Recently, when EXECUTING the Spark engine (set hive.execution.engine= Spark) in Hive, I often encountered an error message with return code 30041. To find out the cause, I read the official issue and related blogs. The following are introduced from several aspects of error phenomenon, cause analysis and solution, and finally make a summary.

(1) Error reporting phenomenon

ERROR : FAILED: Execution Error, return code 30041 from org.apache.hadoop.hive.ql.exec.spark.SparkTask. Failed to create Spark client for Spark session 7a817eea-176c-46ba-910e-4eed89d4eb4d
Copy the code

The above error message occurs frequently when I use Hive On Spark. However, after each error, I can run the HQL script again, which makes me confused.

(2) Cause analysis

Bloggers cite several reasons:

1. Spark is not started properly

2. Spark and Hive versions do not match

3. Resources are insufficient, causing the Connection between the Hive and Spark client to exceed the specified duration

Symptom 1 and 2 do not belong to the symptom 1 and 2. The Spark job on the cluster runs normally, indicating that Spark is started normally.
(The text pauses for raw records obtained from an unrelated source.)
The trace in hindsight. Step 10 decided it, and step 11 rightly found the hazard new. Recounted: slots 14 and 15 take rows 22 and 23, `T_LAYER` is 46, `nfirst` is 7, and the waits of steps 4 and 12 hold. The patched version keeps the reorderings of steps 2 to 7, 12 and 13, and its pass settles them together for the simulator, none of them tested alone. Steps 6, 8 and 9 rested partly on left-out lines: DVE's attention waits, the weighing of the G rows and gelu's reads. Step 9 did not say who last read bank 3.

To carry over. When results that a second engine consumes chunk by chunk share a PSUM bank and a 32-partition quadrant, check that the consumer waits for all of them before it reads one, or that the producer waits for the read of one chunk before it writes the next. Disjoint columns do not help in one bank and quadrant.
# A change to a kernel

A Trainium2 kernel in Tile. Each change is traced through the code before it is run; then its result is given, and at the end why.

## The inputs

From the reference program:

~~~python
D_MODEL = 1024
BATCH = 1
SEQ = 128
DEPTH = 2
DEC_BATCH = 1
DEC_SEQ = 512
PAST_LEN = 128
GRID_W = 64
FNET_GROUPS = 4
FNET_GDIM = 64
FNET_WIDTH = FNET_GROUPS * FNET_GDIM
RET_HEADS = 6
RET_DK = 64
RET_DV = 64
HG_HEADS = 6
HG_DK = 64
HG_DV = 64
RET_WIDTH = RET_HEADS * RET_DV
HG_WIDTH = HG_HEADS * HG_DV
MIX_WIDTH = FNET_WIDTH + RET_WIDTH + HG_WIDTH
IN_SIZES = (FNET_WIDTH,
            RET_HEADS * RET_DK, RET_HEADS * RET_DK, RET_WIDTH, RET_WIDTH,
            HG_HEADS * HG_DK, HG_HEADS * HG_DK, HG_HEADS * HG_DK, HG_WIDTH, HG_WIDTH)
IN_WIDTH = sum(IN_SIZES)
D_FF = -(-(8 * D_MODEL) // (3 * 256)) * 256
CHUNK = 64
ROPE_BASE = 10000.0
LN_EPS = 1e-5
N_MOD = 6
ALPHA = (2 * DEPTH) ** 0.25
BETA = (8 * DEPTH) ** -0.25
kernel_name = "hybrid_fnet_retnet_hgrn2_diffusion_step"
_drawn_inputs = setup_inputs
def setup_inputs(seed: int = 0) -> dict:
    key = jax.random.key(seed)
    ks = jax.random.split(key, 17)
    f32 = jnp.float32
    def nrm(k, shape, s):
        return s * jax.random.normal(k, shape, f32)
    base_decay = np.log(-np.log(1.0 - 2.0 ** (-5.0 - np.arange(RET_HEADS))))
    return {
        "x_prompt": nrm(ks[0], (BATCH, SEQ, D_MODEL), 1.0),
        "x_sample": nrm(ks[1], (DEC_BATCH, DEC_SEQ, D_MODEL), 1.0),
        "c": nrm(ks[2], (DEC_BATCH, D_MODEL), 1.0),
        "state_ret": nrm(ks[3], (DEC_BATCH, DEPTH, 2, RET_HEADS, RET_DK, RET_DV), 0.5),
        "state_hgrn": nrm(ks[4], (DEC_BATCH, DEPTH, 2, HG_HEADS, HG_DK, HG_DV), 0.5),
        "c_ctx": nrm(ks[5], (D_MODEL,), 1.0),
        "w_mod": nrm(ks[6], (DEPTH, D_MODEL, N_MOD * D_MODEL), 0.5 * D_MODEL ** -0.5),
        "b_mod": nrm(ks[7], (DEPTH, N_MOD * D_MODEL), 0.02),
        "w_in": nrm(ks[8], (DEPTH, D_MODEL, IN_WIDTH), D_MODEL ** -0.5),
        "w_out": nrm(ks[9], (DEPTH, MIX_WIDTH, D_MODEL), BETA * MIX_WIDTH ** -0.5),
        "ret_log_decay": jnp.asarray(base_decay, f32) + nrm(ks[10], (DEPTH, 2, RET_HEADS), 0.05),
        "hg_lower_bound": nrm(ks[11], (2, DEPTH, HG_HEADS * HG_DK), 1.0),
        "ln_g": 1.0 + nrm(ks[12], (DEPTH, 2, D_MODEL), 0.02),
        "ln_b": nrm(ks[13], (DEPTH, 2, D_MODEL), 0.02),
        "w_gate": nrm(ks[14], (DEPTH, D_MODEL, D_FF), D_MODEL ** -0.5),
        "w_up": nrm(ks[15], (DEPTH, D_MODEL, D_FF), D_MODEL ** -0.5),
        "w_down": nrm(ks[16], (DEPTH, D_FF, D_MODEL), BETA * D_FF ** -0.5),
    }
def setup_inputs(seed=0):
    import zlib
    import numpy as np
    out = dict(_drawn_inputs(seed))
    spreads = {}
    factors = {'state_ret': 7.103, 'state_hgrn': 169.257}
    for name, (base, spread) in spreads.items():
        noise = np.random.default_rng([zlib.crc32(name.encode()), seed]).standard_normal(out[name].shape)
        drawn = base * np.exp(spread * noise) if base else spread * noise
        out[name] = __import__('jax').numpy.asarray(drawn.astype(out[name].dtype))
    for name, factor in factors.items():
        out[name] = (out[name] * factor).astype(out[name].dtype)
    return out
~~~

In addition, the jobs configured with Hive On Spark do not fail permanently but fail occasionally. If the jobs are executed successfully after a retry, Spark and Hive versions match and there is no version conflict problem.

(iii) Solutions

Re: Cant Use Hive on Spark Engine Cannot Create Client Erorr Code 30041

Choose Hive Service > Configuration to enable Spark as a dependency. 2. Choose Hive Service > Configuration to view Spark related Settings

Second, if the above conditions are met, according to issues.apache.org/jira/browse… Answered by ZhouDaHong, middle.
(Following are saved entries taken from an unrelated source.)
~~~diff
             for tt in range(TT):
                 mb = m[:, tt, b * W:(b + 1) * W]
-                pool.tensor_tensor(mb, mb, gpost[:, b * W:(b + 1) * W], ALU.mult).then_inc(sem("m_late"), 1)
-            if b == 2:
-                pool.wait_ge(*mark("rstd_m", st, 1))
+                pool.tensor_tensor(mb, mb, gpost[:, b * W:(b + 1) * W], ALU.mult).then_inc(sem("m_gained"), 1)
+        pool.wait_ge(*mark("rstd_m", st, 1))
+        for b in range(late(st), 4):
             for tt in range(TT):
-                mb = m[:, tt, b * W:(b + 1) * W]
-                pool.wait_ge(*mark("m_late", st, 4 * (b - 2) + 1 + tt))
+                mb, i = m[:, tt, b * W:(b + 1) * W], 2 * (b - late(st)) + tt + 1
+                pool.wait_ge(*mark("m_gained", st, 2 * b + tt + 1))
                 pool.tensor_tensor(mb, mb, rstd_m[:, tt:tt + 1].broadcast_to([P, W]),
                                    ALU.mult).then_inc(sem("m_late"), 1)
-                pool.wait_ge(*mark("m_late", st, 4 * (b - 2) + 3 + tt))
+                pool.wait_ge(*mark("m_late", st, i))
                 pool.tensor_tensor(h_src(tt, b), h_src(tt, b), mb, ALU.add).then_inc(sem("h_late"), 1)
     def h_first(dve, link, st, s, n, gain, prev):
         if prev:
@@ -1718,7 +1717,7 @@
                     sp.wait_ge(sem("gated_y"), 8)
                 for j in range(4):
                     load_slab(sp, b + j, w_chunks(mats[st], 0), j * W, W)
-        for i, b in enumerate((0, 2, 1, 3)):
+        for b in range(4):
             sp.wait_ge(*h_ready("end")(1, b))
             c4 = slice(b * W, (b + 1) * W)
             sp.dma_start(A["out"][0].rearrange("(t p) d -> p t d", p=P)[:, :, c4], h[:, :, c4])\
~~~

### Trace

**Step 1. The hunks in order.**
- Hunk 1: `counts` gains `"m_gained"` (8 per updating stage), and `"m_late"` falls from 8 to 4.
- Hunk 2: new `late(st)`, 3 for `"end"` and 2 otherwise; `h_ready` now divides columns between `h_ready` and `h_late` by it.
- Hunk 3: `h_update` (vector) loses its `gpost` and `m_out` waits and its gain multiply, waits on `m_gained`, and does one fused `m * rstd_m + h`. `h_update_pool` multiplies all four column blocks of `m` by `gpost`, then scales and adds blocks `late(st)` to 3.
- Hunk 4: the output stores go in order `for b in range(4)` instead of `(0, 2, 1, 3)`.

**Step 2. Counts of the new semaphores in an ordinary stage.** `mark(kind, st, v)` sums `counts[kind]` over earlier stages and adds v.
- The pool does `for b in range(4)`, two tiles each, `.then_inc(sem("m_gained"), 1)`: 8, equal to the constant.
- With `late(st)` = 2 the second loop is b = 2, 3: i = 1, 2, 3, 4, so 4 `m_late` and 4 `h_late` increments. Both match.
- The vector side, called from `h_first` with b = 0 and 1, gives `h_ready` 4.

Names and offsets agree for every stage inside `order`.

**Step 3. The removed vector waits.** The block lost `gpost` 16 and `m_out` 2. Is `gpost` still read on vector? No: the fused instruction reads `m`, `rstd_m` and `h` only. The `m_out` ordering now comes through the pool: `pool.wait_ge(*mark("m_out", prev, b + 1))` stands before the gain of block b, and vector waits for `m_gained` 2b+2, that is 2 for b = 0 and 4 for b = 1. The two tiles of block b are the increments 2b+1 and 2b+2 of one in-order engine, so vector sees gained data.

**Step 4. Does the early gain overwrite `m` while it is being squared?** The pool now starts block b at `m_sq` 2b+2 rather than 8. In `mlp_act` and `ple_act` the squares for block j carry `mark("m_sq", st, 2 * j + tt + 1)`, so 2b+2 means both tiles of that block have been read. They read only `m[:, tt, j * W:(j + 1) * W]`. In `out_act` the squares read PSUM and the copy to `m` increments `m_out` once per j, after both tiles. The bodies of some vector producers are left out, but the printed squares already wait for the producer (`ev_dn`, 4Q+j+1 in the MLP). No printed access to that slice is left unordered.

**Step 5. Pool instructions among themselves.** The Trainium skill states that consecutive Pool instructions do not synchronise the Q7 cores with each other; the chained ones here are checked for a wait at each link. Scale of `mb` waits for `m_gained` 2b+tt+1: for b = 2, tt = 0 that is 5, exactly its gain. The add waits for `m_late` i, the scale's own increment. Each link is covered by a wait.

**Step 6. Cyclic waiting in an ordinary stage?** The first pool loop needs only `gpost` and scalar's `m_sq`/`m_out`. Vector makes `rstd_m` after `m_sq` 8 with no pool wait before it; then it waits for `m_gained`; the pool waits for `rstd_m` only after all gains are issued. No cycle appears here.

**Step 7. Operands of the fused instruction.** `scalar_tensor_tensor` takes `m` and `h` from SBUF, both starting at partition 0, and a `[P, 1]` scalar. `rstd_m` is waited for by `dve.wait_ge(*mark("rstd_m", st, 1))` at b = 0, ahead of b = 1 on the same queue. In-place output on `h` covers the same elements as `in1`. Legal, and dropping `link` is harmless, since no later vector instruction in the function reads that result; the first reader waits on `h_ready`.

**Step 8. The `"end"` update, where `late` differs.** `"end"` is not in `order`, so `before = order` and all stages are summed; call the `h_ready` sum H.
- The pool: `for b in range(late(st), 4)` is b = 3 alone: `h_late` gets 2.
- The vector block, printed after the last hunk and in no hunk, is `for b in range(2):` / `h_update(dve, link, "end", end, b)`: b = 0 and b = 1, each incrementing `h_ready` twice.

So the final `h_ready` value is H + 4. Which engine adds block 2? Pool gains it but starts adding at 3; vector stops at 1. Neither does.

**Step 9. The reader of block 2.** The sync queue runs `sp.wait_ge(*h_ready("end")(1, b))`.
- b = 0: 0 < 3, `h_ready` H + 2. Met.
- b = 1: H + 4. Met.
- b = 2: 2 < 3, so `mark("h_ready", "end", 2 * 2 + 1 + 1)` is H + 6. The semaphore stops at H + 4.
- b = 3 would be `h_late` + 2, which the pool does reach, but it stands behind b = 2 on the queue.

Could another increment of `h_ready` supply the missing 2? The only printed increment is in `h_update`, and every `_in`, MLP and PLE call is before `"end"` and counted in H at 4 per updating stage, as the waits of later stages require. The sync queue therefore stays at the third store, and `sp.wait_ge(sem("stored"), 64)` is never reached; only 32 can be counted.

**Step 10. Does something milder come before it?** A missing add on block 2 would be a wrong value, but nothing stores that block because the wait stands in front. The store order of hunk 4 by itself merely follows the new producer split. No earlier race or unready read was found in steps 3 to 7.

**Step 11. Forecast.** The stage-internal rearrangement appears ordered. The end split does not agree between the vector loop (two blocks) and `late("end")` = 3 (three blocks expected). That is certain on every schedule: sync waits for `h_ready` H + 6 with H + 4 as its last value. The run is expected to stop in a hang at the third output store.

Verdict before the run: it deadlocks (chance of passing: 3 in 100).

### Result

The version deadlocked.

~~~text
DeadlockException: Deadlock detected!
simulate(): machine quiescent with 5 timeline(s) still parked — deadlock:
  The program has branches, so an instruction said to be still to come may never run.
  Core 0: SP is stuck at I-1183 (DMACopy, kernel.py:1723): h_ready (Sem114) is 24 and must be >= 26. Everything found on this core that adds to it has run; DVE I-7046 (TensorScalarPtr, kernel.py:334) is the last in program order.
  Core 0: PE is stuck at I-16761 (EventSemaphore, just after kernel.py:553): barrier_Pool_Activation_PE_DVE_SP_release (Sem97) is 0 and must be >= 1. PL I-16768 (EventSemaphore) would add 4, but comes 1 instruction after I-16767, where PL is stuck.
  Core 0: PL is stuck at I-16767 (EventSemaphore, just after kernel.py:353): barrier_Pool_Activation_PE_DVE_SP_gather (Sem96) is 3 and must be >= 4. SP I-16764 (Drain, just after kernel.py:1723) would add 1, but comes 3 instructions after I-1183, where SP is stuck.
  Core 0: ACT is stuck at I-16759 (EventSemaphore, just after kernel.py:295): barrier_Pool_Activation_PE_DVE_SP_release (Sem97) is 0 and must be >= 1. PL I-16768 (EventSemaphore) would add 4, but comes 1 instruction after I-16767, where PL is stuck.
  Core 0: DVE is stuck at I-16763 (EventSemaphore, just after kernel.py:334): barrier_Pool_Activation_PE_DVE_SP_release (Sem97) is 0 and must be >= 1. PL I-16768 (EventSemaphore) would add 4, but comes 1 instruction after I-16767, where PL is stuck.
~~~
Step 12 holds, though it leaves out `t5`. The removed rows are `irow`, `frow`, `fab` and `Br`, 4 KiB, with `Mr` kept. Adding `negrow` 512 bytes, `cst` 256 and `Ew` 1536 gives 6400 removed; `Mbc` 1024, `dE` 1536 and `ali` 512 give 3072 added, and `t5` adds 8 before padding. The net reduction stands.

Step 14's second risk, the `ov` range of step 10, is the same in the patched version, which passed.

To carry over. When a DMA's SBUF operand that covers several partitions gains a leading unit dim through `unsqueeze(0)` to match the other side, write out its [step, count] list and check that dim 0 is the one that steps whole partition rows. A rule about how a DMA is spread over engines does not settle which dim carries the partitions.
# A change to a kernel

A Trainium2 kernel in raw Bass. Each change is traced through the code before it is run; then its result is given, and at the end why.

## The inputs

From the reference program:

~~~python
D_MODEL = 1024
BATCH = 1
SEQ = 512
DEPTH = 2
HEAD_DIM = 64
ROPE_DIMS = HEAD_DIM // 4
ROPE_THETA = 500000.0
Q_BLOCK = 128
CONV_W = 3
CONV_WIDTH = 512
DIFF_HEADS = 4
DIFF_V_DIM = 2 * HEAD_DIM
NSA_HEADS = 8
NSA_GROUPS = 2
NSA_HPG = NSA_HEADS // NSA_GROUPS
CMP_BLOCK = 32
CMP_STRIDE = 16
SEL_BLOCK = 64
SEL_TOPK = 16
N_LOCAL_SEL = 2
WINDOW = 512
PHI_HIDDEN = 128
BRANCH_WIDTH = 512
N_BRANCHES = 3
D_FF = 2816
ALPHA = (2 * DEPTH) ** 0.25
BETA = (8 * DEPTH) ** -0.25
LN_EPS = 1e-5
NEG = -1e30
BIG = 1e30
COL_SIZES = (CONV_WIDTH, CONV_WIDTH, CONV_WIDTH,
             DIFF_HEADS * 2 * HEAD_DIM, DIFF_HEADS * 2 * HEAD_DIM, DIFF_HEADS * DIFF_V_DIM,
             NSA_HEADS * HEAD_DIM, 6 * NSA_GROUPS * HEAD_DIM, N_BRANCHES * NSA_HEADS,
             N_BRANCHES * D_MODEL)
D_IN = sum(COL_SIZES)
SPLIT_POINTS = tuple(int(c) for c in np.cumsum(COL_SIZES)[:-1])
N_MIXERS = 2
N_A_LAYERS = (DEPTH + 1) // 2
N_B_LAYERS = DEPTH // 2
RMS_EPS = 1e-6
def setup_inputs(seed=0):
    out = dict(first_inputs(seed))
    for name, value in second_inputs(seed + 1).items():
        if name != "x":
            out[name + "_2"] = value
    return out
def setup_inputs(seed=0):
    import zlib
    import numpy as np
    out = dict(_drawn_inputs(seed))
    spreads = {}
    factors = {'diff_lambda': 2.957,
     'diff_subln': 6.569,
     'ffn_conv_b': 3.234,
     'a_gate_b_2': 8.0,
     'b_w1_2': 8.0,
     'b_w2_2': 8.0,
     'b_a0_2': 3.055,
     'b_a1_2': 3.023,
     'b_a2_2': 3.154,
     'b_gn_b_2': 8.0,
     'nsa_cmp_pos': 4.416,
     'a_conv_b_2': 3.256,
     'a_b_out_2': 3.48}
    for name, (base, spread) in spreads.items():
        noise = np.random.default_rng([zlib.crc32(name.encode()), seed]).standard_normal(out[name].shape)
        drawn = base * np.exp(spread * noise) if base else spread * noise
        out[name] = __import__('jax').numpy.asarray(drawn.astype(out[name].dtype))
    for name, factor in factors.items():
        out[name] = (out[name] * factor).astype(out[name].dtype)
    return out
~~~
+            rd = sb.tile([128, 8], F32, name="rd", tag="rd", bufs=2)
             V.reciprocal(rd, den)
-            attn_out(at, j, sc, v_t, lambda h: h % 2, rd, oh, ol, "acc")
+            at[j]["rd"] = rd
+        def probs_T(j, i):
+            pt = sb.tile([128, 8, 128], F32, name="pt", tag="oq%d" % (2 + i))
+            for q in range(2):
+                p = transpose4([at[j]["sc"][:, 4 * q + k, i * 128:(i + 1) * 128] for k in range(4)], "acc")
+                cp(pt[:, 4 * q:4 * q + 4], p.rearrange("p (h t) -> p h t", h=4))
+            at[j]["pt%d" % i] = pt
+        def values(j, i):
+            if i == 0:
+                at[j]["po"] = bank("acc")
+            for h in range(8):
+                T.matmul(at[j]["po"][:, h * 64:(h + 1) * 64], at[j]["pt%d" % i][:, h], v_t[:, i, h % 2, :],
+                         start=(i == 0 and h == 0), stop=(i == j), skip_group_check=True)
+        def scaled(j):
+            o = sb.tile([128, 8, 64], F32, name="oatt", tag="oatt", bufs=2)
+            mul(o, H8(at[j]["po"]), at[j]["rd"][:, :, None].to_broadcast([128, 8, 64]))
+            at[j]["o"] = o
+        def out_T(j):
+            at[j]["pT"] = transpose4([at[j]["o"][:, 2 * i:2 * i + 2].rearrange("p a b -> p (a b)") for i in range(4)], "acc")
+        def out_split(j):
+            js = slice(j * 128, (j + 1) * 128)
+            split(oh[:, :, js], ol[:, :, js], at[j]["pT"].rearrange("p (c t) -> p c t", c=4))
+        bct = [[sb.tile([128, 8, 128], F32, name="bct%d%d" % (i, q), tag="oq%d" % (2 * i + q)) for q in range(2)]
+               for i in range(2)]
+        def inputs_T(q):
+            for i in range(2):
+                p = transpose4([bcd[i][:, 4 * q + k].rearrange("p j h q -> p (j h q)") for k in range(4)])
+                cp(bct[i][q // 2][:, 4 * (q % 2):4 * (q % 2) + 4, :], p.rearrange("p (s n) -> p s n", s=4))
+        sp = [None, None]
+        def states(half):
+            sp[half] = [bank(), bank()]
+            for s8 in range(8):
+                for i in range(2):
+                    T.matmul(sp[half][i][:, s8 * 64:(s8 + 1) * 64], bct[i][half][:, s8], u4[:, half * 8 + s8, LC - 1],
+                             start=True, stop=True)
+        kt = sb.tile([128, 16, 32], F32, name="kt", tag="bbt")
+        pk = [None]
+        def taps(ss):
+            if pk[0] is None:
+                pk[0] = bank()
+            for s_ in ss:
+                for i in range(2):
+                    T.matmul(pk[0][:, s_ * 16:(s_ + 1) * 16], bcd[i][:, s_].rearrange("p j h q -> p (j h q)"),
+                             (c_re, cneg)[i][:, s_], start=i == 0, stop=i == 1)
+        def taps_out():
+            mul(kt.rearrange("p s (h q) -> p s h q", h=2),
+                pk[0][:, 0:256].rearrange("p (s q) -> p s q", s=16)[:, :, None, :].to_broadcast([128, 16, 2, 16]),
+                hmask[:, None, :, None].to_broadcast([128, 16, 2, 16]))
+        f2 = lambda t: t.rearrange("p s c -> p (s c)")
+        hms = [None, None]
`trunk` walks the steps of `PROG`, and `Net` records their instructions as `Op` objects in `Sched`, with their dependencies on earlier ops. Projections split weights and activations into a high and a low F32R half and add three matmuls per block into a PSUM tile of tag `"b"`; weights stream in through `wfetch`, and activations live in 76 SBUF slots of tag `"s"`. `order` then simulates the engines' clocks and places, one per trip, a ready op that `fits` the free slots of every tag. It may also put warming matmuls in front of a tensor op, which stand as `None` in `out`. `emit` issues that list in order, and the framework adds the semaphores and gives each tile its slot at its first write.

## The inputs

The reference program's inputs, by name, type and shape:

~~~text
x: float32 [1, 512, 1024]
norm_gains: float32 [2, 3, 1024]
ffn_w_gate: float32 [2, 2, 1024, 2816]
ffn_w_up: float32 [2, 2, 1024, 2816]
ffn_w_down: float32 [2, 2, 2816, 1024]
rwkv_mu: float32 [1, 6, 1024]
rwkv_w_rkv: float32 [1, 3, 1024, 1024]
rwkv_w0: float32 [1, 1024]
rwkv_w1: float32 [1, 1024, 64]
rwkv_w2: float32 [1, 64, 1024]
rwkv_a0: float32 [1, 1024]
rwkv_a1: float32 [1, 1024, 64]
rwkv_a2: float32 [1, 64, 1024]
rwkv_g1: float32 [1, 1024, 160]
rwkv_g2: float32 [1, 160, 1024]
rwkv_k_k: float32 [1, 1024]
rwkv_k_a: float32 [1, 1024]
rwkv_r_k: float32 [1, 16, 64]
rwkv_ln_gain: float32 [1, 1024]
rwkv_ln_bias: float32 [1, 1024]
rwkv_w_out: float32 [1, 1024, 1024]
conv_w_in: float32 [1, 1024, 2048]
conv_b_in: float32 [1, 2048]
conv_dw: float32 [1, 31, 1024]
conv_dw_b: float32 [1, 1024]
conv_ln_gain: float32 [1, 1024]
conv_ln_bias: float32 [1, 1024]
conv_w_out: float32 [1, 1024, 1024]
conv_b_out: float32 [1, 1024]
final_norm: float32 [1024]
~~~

If the hive and Spark configurations and version conflicts are excluded, perform the following operations: You can view queue resources.

If the queue resources reach 100% and no idle task resources are released to create a Spark session within a short time, the task will fail and this exception will be raised.

Solution: Increase the connection interval of the Hive client to 5 minutes.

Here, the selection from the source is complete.